TO DO => Within the data below, find the string "loads" and return each line where it occurs.

START RAW DATA

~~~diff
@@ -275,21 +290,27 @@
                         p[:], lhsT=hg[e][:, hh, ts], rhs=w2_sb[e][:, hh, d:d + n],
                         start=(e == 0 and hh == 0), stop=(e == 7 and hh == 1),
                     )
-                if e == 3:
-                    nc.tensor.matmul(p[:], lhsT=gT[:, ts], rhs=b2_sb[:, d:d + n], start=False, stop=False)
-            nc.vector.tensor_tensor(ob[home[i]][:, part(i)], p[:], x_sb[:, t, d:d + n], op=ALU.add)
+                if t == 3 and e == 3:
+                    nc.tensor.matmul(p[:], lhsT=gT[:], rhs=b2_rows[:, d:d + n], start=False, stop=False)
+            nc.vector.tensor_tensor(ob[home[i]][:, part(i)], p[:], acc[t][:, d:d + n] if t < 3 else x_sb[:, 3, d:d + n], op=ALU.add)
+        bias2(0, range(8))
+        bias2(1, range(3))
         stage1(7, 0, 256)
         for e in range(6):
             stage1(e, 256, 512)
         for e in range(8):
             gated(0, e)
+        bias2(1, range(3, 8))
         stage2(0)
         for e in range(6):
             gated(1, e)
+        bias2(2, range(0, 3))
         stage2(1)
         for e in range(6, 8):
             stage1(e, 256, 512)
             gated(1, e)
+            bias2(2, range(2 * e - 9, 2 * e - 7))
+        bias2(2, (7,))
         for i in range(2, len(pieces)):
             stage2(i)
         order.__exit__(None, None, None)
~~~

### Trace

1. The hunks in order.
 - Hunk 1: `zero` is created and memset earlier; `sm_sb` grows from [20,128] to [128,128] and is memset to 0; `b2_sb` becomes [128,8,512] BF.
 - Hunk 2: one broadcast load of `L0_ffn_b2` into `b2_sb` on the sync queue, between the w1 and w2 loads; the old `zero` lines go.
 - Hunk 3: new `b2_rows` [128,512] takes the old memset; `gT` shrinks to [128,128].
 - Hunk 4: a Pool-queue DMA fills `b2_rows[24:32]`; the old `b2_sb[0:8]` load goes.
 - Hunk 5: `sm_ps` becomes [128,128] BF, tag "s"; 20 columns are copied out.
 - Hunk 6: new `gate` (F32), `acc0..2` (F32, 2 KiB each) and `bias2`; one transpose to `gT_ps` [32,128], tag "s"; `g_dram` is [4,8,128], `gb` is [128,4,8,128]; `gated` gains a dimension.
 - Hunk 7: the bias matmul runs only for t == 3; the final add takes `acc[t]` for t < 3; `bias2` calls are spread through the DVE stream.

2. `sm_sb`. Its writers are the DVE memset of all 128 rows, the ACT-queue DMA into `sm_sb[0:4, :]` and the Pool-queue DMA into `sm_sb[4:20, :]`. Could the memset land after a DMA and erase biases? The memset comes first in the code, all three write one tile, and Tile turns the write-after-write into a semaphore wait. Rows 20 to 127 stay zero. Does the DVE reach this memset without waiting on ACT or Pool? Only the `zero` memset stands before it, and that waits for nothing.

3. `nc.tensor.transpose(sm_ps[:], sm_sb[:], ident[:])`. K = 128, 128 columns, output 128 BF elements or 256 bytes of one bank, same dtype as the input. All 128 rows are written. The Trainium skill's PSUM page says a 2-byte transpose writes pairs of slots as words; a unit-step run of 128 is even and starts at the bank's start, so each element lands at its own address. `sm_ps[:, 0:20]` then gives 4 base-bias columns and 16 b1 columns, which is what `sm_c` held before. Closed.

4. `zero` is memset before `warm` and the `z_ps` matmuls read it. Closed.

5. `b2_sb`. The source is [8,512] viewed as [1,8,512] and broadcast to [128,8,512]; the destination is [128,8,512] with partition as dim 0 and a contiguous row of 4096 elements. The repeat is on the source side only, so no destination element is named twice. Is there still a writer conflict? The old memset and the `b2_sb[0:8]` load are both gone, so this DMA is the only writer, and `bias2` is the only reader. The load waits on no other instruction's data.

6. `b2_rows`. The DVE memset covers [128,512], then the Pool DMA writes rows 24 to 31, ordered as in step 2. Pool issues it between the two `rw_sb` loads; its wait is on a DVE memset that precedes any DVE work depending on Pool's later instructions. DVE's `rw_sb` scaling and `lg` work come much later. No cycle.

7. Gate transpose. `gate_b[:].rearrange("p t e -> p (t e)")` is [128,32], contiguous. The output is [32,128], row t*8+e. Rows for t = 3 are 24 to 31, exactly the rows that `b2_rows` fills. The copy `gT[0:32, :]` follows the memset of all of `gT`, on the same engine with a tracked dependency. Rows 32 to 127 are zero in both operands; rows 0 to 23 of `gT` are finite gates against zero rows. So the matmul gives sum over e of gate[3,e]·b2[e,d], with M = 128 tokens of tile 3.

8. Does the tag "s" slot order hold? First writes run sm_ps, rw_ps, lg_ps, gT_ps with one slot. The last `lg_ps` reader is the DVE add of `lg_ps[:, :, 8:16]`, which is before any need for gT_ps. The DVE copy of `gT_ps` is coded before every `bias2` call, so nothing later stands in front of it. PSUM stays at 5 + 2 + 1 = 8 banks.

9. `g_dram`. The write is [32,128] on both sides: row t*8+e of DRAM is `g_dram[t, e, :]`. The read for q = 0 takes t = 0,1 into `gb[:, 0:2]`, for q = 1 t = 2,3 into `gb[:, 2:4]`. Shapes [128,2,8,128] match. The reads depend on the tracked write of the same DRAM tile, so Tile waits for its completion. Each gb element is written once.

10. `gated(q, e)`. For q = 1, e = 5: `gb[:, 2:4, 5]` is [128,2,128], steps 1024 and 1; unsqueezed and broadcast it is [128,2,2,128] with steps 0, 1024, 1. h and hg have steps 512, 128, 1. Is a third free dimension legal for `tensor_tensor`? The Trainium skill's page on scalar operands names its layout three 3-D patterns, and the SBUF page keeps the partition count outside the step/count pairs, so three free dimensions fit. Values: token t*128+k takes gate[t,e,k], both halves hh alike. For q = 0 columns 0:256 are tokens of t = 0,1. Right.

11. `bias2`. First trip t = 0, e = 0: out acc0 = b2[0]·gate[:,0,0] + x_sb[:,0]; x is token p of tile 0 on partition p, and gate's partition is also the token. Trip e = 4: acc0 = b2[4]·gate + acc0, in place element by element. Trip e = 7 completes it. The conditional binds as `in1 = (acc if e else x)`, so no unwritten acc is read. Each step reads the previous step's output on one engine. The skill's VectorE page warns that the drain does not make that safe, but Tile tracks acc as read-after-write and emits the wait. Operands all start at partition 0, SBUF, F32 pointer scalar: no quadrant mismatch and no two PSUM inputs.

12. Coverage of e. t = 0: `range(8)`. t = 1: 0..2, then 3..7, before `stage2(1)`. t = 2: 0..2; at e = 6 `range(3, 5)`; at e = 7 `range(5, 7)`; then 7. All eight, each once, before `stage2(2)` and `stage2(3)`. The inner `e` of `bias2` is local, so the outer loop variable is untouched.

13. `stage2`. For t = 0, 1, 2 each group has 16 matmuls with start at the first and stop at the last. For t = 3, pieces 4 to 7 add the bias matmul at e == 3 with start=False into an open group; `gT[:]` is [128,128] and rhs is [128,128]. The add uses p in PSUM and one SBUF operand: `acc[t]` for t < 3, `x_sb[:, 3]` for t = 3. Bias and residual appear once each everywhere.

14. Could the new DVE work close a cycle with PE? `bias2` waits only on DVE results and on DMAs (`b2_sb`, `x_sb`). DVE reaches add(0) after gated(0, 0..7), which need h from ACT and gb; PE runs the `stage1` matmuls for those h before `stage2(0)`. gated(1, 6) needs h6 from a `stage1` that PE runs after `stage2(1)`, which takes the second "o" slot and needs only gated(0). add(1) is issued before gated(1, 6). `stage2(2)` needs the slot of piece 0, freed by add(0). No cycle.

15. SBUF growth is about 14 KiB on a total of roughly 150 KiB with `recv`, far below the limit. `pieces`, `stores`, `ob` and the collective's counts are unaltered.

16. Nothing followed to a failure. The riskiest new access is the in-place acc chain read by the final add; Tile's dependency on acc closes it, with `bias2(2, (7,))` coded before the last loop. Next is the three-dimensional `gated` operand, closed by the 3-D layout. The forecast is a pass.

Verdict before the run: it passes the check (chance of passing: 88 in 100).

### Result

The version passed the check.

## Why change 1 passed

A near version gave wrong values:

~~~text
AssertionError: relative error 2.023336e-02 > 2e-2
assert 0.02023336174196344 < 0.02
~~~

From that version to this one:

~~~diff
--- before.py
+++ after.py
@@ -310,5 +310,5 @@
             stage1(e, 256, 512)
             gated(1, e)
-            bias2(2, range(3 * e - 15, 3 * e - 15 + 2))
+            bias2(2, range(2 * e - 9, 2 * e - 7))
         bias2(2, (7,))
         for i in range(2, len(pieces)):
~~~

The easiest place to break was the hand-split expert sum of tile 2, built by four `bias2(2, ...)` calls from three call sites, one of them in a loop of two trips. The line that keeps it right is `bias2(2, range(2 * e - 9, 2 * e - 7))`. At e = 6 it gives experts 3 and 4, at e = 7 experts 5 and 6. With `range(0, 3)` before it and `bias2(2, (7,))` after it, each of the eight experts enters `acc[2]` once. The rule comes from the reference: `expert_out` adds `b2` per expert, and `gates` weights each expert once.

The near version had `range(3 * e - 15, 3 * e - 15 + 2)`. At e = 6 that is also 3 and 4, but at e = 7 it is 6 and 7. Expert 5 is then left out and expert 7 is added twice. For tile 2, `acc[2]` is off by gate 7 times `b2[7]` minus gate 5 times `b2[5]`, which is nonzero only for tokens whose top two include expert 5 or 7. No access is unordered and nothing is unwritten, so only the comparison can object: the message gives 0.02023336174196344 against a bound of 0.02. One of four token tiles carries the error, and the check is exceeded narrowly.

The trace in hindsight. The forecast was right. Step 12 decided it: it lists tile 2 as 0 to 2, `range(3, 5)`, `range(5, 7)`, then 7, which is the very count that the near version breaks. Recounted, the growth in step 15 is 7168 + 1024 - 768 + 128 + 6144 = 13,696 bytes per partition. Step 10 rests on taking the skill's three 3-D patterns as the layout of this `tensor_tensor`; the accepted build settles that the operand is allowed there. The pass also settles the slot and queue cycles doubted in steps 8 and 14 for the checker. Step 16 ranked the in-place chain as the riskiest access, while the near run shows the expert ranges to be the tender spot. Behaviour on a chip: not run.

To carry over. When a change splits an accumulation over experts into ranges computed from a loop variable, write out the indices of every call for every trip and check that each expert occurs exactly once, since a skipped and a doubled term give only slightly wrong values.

END RAW DATA

ANSWER SPACE =>
 - Hunk 2: one broadcast load of `L0_ffn_b2` into `b2_sb` on the sync queue, between the w1 and w2 loads; the old `zero` lines go.
6. `b2_rows`. The DVE memset covers [128,512], then the Pool DMA writes rows 24 to 31, ordered as in step 2. Pool issues it between the two `rw_sb` loads; its wait is on a DVE memset that precedes any DVE work depending on Pool's later instructions. DVE's `rw_sb` scaling and `lg` work come much later. No cycle.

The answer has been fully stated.